|Posted by JordanFarr on December 30, 2013 at 10:55 PM|
This post is a bit of a change of pace. As far as these go, we usually like to showcase features that we've been working on, but I thought it would be interesting for those thinking about making a networked game to talk about some of the potential problems and solutions that come up regularly when attempting something like this. The example I'd like to share with you guys is what we have been calling the unfixable break.
First, a little background: A break is a breach in the submarine’s hull caused by anything from the bite of a shark to the slamming of a tentacle into the submarine. These breaks constantly spew water into the sub’s interior, which fills gradually and can inevitably drown your characters. In order to prevent the sure drowning death, players can take out a wrench and literally whack the break until the hole is fixed. Once all breaks have been repaired, water begins to drain out of the interior, and the players inside are safe—at least from that threat.
But what if you can’t fix a break?
Worse yet, what if you can’t fix a break, and on someone else’s screen, that break is completely repaired? What we have here is a gigantic desync nightmare, which has in testing led to a player dying on one screen and living on another. Based on how we work with death, this created a “ghost” of the character who had died on one screen, popping in for one frame and disappearing everytime a keypress message came in. While this bug, among many others, is hilarious, we had to find a way to prevent this from happening.

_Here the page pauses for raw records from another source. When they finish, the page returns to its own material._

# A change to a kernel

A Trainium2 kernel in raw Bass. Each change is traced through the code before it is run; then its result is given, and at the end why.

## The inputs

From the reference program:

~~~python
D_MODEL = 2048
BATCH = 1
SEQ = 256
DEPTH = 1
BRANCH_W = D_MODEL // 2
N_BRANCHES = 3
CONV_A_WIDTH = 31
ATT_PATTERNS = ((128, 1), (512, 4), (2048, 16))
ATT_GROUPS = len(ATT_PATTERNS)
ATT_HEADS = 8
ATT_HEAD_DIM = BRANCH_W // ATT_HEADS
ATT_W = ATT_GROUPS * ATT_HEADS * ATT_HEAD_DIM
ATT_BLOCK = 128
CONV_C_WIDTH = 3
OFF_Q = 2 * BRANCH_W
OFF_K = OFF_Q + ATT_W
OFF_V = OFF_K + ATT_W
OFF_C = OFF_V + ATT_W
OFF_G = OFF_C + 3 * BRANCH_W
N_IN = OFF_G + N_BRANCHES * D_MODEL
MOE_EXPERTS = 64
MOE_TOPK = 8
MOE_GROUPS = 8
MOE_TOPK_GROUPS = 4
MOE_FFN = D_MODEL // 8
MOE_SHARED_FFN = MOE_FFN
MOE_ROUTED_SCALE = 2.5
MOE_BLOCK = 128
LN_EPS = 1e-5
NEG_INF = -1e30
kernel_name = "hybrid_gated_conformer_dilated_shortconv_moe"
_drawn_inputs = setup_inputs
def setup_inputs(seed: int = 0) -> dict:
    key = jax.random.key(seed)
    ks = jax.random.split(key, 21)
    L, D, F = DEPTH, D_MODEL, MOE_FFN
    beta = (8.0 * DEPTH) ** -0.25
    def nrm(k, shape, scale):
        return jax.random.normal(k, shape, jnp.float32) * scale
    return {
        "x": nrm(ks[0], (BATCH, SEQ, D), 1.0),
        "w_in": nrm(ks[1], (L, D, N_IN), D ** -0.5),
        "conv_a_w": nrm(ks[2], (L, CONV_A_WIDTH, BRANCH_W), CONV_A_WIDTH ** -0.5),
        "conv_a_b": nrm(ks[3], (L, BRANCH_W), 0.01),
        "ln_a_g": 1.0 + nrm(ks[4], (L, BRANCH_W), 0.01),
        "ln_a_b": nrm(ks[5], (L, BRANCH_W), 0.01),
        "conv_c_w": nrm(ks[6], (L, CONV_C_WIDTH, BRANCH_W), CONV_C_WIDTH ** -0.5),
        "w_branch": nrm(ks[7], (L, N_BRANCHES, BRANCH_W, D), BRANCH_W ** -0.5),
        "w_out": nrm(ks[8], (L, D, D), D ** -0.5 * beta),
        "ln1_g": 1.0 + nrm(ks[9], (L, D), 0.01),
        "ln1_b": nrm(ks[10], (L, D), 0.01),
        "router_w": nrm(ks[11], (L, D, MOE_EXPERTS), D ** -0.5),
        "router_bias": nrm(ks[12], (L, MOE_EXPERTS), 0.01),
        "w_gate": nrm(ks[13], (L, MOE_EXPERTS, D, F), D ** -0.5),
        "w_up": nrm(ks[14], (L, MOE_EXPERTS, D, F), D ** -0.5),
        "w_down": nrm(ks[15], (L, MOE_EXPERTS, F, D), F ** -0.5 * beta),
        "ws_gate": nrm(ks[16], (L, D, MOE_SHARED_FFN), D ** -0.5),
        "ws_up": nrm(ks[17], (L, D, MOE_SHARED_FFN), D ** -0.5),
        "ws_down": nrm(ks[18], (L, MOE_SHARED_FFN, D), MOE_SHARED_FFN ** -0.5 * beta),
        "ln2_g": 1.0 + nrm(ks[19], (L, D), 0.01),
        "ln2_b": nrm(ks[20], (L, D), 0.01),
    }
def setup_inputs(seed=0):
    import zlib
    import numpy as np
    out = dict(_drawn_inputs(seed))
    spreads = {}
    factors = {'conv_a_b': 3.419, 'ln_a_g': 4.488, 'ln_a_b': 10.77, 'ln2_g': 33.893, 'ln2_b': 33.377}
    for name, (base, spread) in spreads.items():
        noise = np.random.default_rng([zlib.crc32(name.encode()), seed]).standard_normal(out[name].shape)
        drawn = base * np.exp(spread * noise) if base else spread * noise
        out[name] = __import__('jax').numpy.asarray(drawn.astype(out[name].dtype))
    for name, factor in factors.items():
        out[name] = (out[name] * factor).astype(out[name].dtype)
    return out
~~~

One thing I’ve avoided saying thus far is what actually causes a break to be unfixable in the first place. Because we work on a slightly loose client-server model, the player who acts as the server is authoritative on breaks’ creation and deletion for all players ingame. The short version of why a break would become unfixable can be summed up in two words: packet loss. As it stood only a few versions ago, when a client nearly finished repairing a break, that break would only fix when and if the server believed it to be fixed, at which point the server would issue a “destroy this break object” command. The server, also carrying a local client, would receive its own mass-issued message, immediately delete the break object, and stop caring about it. But what if one of the other clients didn’t receive that message? The server wouldn’t carry any more information on that break, and would never send forward that crucial packet again.
A Pretty Nice Fix
Now, I’m not going to say I’m all-knowing on networking junk (in fact, this is the first multiplayer game I've ever attempted), but I was pretty satisfied with this fix. To remedy the unfixable break, I took out the server’s immediate response to what they saw as a break ready to send the “destroy” message about. Instead, I gave the client whose player is closest to a break object ready to be destroyed the authority on its fixing. That is to say that if you are the player closest to a break ready to be fixed, you will contact the server and request it to mass-message the “destroy this break object” command. If you don’t receive a reply between 0.5 and 1 seconds after your request, you’ll ask again. Finally, if another player does not receive this message, when they approach the break and attempt to fix it, they too will make that request for the fix—and will wait the same amount of time before asking again. Using this model, there is nearly no scenario in which a break object cannot be fixed, even when desync occurs, save for total disconnection.